Preheat oven to 375°F (190°C). Spray casserole dish with canola cooking spray.  To prepare enchilada filling, heat a large skillet to medium-high heat. Add oil or vegetable broth and cook onions, bell pepper, Poblano pepper and jalapeño pepper until tender or lightly brown.

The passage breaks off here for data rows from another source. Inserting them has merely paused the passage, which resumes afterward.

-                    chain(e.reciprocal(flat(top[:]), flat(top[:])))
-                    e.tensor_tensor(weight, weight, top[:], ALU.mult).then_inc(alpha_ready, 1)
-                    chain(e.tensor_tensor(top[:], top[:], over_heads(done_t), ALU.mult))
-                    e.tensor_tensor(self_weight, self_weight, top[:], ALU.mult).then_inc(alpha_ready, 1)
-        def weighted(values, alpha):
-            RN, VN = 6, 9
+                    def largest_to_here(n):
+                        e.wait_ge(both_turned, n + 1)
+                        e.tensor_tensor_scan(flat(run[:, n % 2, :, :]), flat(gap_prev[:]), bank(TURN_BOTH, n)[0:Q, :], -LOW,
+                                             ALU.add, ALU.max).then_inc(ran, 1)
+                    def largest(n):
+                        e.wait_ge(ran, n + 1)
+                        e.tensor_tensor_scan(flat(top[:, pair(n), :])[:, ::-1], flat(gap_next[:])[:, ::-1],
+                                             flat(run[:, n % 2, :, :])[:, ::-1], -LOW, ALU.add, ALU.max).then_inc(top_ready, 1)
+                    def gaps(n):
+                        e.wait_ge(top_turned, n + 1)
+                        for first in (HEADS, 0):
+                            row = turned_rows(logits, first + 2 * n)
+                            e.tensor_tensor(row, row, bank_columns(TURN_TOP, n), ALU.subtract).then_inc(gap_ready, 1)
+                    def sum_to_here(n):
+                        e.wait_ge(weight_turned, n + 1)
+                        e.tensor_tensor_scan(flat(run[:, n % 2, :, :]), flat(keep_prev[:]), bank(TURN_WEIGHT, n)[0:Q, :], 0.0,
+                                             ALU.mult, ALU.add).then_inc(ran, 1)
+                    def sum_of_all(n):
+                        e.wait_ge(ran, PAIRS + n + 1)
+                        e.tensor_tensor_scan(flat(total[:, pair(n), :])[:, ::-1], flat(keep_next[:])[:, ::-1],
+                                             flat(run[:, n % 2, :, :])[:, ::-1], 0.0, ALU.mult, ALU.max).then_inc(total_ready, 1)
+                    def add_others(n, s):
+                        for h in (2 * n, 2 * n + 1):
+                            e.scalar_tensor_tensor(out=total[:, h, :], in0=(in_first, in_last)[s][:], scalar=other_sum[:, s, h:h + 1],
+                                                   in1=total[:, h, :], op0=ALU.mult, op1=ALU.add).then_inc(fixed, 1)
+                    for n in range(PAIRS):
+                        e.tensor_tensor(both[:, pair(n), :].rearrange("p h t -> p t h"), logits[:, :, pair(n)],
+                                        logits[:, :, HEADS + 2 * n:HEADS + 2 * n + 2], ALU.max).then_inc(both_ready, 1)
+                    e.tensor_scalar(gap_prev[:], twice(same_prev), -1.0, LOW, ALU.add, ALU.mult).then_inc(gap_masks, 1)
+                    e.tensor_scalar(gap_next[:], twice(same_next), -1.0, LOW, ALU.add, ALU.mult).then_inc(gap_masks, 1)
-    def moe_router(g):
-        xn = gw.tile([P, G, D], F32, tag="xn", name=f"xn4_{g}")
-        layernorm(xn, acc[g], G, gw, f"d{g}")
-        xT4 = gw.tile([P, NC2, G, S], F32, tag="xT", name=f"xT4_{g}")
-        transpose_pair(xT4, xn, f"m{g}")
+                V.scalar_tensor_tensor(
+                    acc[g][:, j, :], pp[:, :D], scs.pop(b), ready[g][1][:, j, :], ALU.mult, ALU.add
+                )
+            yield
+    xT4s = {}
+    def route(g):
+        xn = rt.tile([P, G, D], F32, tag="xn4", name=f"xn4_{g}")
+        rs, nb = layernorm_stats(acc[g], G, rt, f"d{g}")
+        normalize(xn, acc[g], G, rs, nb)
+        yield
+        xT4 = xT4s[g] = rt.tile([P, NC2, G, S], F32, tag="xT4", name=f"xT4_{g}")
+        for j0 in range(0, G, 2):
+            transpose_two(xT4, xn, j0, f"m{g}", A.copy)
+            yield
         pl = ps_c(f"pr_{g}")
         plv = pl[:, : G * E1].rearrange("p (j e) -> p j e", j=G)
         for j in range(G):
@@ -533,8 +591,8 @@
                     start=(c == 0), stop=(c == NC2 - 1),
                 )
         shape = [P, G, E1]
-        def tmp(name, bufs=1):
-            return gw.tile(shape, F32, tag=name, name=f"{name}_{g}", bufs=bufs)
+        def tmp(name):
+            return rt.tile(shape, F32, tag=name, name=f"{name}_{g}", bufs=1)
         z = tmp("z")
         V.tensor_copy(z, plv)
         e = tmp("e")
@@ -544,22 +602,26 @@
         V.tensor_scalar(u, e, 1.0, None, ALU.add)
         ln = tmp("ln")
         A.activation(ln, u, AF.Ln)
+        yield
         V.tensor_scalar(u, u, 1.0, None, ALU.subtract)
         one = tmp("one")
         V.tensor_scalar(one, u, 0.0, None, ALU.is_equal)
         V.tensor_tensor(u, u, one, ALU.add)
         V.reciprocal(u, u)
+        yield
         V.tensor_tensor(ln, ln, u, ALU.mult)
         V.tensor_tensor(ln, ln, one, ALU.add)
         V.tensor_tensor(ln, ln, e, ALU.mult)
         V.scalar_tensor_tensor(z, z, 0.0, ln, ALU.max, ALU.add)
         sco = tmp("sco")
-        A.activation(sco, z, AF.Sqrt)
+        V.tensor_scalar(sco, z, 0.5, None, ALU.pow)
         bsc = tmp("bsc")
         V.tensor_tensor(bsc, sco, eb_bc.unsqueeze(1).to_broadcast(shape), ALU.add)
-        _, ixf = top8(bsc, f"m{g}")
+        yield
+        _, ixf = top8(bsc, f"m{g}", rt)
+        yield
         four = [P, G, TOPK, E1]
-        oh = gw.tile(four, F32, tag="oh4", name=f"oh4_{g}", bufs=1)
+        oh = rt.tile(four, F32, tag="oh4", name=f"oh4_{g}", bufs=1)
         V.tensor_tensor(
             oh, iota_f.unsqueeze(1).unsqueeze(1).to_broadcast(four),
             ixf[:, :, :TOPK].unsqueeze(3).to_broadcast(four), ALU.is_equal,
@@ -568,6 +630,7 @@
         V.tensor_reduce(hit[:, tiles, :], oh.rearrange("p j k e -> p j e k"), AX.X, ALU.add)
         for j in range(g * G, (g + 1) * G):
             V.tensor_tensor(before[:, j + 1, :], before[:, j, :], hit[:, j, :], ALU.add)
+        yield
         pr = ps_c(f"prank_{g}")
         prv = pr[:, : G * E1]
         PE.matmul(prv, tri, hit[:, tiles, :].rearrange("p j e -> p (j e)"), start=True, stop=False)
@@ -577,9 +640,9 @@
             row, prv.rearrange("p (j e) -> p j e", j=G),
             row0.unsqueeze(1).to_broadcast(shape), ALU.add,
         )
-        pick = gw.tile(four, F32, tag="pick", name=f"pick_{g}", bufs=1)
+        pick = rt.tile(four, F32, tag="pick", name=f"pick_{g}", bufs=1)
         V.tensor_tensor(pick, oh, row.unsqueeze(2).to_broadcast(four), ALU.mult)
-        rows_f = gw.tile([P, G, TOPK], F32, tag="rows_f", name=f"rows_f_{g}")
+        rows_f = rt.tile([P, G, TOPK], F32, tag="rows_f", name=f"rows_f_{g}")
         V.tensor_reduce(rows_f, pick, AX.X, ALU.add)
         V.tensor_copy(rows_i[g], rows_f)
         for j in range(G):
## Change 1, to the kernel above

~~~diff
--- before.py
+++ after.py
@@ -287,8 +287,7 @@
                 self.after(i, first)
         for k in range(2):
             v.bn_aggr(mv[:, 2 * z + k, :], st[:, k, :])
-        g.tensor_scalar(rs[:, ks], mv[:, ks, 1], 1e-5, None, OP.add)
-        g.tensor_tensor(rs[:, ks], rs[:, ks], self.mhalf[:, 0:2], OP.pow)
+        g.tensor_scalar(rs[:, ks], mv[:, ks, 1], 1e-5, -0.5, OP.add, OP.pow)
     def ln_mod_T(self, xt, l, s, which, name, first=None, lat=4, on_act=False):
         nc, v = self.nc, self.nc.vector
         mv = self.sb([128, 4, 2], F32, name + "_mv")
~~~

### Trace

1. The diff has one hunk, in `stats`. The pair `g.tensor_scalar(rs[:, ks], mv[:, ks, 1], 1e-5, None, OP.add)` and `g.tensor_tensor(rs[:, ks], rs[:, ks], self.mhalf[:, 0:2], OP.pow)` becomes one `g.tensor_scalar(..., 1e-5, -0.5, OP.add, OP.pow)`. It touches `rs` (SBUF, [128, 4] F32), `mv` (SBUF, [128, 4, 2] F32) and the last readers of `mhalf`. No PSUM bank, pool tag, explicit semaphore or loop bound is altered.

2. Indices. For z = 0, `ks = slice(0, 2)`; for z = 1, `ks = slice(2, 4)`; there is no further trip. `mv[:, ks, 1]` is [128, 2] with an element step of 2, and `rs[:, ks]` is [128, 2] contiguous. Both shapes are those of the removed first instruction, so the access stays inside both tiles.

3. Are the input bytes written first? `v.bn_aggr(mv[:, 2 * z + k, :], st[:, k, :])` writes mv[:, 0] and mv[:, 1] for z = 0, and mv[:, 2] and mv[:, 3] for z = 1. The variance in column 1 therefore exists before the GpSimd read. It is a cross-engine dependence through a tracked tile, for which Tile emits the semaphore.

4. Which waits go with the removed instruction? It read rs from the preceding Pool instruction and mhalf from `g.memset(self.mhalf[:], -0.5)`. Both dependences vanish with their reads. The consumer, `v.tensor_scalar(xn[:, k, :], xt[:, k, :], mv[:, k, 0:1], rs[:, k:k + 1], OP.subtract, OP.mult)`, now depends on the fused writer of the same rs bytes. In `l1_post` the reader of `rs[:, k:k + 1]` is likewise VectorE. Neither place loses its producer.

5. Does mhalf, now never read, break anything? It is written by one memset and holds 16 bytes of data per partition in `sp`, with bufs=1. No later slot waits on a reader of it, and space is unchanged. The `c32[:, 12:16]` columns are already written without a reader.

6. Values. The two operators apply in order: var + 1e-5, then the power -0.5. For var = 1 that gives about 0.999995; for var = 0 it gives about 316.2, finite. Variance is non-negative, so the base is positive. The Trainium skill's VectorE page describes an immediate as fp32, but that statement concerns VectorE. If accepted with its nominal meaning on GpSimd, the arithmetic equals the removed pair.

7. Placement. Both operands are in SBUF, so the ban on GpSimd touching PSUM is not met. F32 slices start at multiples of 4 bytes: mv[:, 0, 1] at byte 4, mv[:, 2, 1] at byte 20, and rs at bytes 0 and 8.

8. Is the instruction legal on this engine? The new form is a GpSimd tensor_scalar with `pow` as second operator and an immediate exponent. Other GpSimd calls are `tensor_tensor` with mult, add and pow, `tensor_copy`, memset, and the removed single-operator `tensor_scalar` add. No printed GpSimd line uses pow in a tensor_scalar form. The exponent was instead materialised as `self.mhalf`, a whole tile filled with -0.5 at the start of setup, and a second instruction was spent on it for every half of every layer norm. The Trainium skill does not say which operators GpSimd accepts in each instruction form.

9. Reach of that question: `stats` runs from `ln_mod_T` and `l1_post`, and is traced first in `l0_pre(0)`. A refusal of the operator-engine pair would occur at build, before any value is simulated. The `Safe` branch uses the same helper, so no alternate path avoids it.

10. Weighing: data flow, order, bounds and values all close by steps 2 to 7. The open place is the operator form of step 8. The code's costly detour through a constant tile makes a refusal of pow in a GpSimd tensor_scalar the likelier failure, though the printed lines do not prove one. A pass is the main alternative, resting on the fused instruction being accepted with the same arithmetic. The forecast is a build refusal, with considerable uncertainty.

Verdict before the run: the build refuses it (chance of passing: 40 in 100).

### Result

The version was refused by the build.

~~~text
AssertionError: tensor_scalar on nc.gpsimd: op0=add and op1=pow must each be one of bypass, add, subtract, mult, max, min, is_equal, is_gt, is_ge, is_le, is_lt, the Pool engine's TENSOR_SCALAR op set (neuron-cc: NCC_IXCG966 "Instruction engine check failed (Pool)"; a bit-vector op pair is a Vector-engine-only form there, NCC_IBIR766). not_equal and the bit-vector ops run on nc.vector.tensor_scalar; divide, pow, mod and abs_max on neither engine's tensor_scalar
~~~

Add garlic and cook one minute more. Add mushrooms and salt, tossing in skillet until juices begin to flow. Add spinach and tomato, mix with other vegetables. Remove from heat. Add salt as desired and black pepper then set aside.  0To prepare tortillas for enchiladas, heat a griddle to medium-high heat. Place verde sauce in a pie plate. Using tongs, place one tortilla at a time on heated griddle for about 20 seconds. Then flip to the other side until the tortilla is soft. Leave on the griddle only long enough to soften the tortillas making them easy to roll.  Lightly dip one side of the tortilla in verde sauce and place in a casserole baking dish with coated side down. Add vegetable filling down the center and roll so that seam faces bottom of casserole dish. Continue assembling enchiladas in this manner until dish is full. When ready to bake, cover casserole dish with foil and bake in oven for 15 minutes. Remove cover and after 15 minutes add ½ cup of the verde sauce to top and continue cooking another 15 minutes or until bubbly and beginning to brown. Remove from heat and serve.  

Enchilada Fillings:

  • Mashed pinto or black beans mixed with finely diced jalapeños and onions.   
  • Corn and leftover potatoes with sautéed garlic, jalapeños, diced onion, diced red bell pepper, a touch of cumin and salt and freshly ground pepper.   
  • Leftover vegetables (carrots, corn, greens, hominy, green beans or any combination you like) mixed with sautéed diced onions, diced peppers of any kind and salt.   
  • Roasted asparagus with corn and black beans mixed with sautéed diced onions, minced garlic, mushrooms and salt.   
  • Zucchini sautéed with diced red bell peppers, diced onions, diced jalapeño and corn.   
  • Country style hash brown potatoes with peppers and onions, with added hot peppers.   
  • Two bunches of chard, garlic, onions, jalapeño, Mexican oregano, and parsley.  
  •  Cabbage, zucchini, carrots, mushrooms, bell peppers, hot peppers, thinly sliced and sautéed.

Hints:

For the best results, make fillings and sauces well ahead of time and assemble enchiladas right before serving.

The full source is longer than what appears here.